Comment 11 Martin Flöser 2017-07-16 16:05:06 UTC
Patch for the abort at: https://phabricator.kde.org/D6735

If you have in addition any idea why KWin gets terminated, please let me know. If possible check .xsession-errors whether we have a message there.
Comment 12 Martin Flöser 2017-07-17 14:52:40 UTC
Git commit 06a558e3de658f300b295beac7c4adc4f08227f5 by Martin Flöser.
Committed on 16/07/2017 at 16:04.
Pushed by graesslin into branch 'Plasma/5.10'.

[platforms/x11] Quit the OpenGL Freeze protection thread on shutdown

Summary:
Weird NVIDIA behavior fixup part 2. Now that we do no longer freeze when
NVIDIA decides to create an OpenGL error on startup
(aefb5f4dd9d41aa7377d56ece203089c73aefe07), we experience a new issue.
KWin is terminating (no idea why, [1]) and at the same time the OpenGL freeze
protection thread is still running. So far we did not terminate the
thread on shutdown and thus we hit an abort in Qt.

This change ensures that we properly terminate the thread on shutdown.
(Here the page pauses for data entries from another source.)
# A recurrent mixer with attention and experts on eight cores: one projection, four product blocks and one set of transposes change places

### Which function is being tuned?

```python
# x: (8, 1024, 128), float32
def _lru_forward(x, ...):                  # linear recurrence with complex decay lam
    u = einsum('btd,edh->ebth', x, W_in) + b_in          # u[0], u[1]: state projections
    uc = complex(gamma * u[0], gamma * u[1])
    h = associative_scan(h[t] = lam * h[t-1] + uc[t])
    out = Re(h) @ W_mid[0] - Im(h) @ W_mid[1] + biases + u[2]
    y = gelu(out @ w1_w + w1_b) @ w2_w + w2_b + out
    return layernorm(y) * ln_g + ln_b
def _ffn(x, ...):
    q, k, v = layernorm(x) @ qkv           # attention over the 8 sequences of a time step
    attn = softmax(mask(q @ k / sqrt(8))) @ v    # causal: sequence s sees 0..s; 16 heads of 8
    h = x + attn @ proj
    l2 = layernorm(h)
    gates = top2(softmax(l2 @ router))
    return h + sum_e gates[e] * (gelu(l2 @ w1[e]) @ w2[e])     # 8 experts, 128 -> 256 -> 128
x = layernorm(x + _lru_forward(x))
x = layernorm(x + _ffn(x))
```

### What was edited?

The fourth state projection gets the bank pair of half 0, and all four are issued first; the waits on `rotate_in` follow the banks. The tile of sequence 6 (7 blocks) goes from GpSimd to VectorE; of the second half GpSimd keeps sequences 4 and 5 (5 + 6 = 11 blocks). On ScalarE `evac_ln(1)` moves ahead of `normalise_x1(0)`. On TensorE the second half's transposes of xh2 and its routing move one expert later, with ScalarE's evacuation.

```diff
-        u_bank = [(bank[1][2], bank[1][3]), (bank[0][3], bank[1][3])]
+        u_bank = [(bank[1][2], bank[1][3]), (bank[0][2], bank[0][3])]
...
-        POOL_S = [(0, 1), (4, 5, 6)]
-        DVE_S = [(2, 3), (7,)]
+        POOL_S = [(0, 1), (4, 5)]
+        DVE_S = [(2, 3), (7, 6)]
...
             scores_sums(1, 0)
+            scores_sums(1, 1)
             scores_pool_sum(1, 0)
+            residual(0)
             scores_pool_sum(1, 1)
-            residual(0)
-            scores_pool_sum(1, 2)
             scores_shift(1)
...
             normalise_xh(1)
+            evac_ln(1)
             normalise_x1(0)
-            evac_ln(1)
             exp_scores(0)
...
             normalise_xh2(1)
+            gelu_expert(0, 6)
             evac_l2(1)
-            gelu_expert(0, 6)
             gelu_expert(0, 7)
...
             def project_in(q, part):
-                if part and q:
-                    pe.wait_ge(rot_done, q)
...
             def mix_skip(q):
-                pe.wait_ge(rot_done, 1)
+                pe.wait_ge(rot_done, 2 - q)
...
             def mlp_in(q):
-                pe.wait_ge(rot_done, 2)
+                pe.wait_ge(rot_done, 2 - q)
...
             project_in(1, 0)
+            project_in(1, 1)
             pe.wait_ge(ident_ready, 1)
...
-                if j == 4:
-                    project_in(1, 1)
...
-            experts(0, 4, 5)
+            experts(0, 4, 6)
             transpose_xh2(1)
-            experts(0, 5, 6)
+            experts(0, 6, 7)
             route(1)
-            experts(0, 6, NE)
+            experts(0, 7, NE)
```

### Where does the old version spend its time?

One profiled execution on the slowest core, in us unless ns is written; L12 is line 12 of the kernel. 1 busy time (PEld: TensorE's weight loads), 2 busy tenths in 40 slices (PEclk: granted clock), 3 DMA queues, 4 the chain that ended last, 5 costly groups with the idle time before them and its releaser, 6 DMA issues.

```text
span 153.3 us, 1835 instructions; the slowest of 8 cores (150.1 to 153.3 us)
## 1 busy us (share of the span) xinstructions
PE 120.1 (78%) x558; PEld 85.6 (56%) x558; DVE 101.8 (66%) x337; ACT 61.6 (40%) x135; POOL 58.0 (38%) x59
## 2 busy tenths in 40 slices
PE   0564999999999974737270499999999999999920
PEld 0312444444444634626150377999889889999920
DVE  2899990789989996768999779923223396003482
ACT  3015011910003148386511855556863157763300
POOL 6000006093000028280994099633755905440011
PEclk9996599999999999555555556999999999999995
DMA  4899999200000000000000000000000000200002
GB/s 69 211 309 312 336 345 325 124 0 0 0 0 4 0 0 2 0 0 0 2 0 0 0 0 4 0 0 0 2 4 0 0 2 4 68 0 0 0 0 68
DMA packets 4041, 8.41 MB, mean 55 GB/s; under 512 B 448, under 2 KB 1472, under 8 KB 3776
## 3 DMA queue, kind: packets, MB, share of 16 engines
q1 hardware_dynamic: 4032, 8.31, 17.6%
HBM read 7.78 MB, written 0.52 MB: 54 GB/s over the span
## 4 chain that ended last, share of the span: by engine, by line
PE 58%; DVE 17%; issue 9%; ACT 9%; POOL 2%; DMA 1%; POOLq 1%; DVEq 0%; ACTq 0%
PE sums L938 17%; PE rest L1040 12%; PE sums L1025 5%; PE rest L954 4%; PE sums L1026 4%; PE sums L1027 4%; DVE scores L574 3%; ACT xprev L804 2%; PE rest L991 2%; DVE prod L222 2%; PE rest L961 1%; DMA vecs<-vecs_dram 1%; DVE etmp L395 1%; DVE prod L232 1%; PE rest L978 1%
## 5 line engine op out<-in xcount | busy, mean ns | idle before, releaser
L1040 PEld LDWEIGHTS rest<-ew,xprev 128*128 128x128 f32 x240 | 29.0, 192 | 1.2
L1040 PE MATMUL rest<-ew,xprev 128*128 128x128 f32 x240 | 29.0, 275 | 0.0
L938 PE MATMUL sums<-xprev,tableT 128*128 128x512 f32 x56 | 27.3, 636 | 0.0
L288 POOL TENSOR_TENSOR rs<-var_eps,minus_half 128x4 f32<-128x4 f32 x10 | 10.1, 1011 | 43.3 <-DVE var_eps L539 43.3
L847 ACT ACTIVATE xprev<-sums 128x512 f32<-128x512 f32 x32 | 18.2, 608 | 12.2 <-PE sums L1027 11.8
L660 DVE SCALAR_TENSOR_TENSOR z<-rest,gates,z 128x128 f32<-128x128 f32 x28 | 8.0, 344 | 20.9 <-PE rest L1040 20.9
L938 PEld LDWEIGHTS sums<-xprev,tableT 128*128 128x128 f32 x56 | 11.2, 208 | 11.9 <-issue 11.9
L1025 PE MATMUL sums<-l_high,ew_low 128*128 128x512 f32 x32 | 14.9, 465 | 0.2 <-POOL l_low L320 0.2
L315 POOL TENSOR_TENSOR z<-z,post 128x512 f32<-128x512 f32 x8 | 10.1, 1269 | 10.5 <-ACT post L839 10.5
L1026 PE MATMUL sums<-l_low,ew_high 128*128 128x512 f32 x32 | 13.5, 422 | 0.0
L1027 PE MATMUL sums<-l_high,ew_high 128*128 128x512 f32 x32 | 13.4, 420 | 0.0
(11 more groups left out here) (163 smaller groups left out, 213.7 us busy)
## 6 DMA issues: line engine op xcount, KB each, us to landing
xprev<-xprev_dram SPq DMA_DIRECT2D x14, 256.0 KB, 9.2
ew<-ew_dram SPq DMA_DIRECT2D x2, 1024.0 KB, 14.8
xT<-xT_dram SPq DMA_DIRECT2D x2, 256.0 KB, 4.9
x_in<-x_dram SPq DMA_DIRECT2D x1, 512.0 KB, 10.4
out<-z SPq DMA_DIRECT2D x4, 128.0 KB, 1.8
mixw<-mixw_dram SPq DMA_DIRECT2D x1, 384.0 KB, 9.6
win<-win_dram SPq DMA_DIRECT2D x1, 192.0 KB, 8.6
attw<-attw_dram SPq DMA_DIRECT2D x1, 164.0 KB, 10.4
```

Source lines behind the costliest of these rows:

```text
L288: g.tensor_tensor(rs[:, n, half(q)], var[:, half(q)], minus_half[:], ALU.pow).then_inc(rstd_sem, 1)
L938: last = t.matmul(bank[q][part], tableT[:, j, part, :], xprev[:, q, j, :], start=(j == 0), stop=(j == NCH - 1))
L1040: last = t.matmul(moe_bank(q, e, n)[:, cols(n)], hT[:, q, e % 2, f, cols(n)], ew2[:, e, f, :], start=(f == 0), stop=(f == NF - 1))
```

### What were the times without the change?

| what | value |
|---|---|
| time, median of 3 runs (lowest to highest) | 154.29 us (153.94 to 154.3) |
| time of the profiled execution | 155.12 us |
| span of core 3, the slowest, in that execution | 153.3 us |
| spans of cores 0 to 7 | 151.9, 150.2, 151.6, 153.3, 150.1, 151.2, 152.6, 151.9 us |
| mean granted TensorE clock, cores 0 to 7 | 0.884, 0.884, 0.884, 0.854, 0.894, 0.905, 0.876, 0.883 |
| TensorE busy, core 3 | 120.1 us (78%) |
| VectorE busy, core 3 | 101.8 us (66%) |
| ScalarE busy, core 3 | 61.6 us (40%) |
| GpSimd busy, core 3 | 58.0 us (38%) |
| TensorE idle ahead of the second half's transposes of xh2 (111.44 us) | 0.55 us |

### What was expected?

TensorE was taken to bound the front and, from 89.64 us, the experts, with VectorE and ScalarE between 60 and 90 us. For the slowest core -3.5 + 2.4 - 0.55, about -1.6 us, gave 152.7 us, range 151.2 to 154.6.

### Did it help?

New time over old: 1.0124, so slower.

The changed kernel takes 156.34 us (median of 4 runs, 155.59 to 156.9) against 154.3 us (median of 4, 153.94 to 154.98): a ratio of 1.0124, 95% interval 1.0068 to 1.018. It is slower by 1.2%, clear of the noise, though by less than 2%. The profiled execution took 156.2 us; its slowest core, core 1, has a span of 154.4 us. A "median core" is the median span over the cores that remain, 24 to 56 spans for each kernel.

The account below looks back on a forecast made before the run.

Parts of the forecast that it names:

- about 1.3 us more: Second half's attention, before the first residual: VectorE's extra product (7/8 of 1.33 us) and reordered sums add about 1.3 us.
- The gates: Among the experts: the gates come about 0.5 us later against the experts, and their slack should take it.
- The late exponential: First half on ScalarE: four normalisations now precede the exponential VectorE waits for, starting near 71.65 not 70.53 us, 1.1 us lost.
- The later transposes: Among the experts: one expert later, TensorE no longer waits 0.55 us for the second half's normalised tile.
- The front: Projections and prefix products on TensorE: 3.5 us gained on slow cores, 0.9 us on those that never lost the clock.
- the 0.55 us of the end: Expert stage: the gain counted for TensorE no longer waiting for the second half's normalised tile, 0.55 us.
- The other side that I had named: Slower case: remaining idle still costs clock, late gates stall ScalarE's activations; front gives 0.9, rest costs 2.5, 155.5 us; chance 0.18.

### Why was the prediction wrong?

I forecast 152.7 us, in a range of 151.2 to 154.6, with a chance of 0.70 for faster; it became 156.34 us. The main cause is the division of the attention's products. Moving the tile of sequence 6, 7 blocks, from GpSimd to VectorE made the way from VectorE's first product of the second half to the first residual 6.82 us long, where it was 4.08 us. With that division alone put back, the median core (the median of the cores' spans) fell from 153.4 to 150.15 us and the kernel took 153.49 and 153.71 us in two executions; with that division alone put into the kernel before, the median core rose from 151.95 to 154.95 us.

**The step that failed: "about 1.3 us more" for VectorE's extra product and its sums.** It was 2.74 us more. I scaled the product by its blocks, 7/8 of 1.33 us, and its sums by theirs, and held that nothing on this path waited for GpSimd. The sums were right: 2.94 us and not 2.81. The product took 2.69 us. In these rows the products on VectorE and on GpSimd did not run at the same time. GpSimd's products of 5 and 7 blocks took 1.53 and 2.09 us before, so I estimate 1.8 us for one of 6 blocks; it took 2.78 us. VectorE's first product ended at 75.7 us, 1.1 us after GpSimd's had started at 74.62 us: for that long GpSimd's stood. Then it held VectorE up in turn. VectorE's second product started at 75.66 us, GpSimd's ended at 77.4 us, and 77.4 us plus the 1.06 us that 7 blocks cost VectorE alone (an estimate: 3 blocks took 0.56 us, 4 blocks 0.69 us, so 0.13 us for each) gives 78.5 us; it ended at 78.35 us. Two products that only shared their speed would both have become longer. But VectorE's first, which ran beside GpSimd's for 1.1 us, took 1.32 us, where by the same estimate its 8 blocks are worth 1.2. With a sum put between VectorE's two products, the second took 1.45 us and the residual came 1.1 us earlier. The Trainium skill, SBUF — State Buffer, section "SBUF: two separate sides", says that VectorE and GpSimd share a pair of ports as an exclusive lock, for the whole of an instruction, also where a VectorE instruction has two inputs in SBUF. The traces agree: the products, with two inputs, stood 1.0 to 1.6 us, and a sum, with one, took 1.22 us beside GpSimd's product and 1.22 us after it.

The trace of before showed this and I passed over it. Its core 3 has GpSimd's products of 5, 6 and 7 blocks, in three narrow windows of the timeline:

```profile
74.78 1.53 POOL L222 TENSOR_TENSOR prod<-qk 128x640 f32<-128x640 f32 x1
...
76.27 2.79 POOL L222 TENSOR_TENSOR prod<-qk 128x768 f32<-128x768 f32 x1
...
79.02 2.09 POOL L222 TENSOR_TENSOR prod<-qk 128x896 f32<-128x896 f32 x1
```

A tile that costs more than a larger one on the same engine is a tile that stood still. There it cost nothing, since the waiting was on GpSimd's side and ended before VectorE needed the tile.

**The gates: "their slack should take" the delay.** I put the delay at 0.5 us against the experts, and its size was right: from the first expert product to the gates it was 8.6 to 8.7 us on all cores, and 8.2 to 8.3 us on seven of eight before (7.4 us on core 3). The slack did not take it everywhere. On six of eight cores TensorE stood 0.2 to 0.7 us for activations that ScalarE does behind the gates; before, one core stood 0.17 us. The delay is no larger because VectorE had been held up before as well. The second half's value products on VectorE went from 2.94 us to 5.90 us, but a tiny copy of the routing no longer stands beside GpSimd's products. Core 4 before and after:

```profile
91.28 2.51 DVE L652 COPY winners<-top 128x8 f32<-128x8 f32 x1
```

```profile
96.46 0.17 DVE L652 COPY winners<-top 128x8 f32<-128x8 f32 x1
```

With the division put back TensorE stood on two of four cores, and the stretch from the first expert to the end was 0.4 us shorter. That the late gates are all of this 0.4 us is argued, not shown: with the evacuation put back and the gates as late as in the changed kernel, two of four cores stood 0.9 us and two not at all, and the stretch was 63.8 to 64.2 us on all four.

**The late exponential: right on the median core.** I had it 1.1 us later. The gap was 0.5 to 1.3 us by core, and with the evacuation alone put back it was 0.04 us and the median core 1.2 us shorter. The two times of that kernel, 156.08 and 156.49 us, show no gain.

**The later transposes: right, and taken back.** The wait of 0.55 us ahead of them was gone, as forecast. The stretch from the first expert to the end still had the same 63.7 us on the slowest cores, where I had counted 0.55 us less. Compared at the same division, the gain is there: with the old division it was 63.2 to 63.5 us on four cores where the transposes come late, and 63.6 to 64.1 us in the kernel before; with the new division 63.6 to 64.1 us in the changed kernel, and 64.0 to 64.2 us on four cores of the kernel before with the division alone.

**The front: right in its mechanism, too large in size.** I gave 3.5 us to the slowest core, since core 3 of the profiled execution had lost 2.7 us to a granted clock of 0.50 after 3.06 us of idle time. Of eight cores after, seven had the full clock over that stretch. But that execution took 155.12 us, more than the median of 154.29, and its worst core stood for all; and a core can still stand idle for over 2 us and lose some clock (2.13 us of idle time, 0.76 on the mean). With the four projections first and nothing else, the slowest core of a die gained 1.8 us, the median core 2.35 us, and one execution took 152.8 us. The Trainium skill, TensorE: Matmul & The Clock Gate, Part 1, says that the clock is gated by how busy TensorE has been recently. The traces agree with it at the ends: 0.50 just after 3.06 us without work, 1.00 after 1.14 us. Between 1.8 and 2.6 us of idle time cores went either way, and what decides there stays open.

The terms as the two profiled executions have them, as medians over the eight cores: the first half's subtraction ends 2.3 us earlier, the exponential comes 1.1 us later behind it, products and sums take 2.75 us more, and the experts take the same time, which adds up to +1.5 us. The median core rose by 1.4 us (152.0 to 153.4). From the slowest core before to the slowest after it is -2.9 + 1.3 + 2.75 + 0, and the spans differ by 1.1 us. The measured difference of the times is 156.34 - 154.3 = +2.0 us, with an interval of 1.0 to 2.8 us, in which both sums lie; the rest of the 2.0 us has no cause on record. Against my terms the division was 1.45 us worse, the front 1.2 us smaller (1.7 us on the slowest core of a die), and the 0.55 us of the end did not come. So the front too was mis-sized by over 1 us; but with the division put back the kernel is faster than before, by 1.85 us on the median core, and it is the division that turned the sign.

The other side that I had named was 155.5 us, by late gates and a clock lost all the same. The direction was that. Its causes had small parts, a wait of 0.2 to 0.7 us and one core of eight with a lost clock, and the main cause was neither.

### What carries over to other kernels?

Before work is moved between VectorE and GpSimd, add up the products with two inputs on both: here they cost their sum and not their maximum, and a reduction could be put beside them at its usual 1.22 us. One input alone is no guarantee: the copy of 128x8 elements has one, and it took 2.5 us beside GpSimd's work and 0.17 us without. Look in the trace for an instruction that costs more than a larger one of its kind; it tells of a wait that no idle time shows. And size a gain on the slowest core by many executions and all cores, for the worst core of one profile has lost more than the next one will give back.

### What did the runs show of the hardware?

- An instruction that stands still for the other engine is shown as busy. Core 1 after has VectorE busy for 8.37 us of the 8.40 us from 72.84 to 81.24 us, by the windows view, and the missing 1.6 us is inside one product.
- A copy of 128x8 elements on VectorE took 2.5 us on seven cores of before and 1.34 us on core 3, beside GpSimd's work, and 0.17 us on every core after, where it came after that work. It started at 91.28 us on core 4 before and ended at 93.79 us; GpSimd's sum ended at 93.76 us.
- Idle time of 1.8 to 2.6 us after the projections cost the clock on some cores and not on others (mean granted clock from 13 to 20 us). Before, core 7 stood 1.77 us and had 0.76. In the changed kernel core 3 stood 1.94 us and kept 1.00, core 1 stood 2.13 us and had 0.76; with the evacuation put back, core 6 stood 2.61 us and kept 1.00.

[1] My current theory is that games terminate KWin, common pattern of
bug reports is "steam".
FIXED-IN: 5.10.4

Test Plan:
Tortured KWin by making sure I go through the code path,
saw the abort without the patch, no more abort with the patch

Reviewers: #kwin, #plasma

Subscribers: plasma-devel, kwin

Tags: #kwin

Differential Revision: https://phabricator.kde.org/D6735

M  +8    -1    plugins/platforms/x11/standalone/x11_platform.cpp

https://commits.kde.org/kwin/06a558e3de658f300b295beac7c4adc4f08227f5
Comment 13 tesfabpel 2017-07-17 15:07:40 UTC
Thanks a lot!
I've applied the patch and tried a little bit and it is still running without a crash.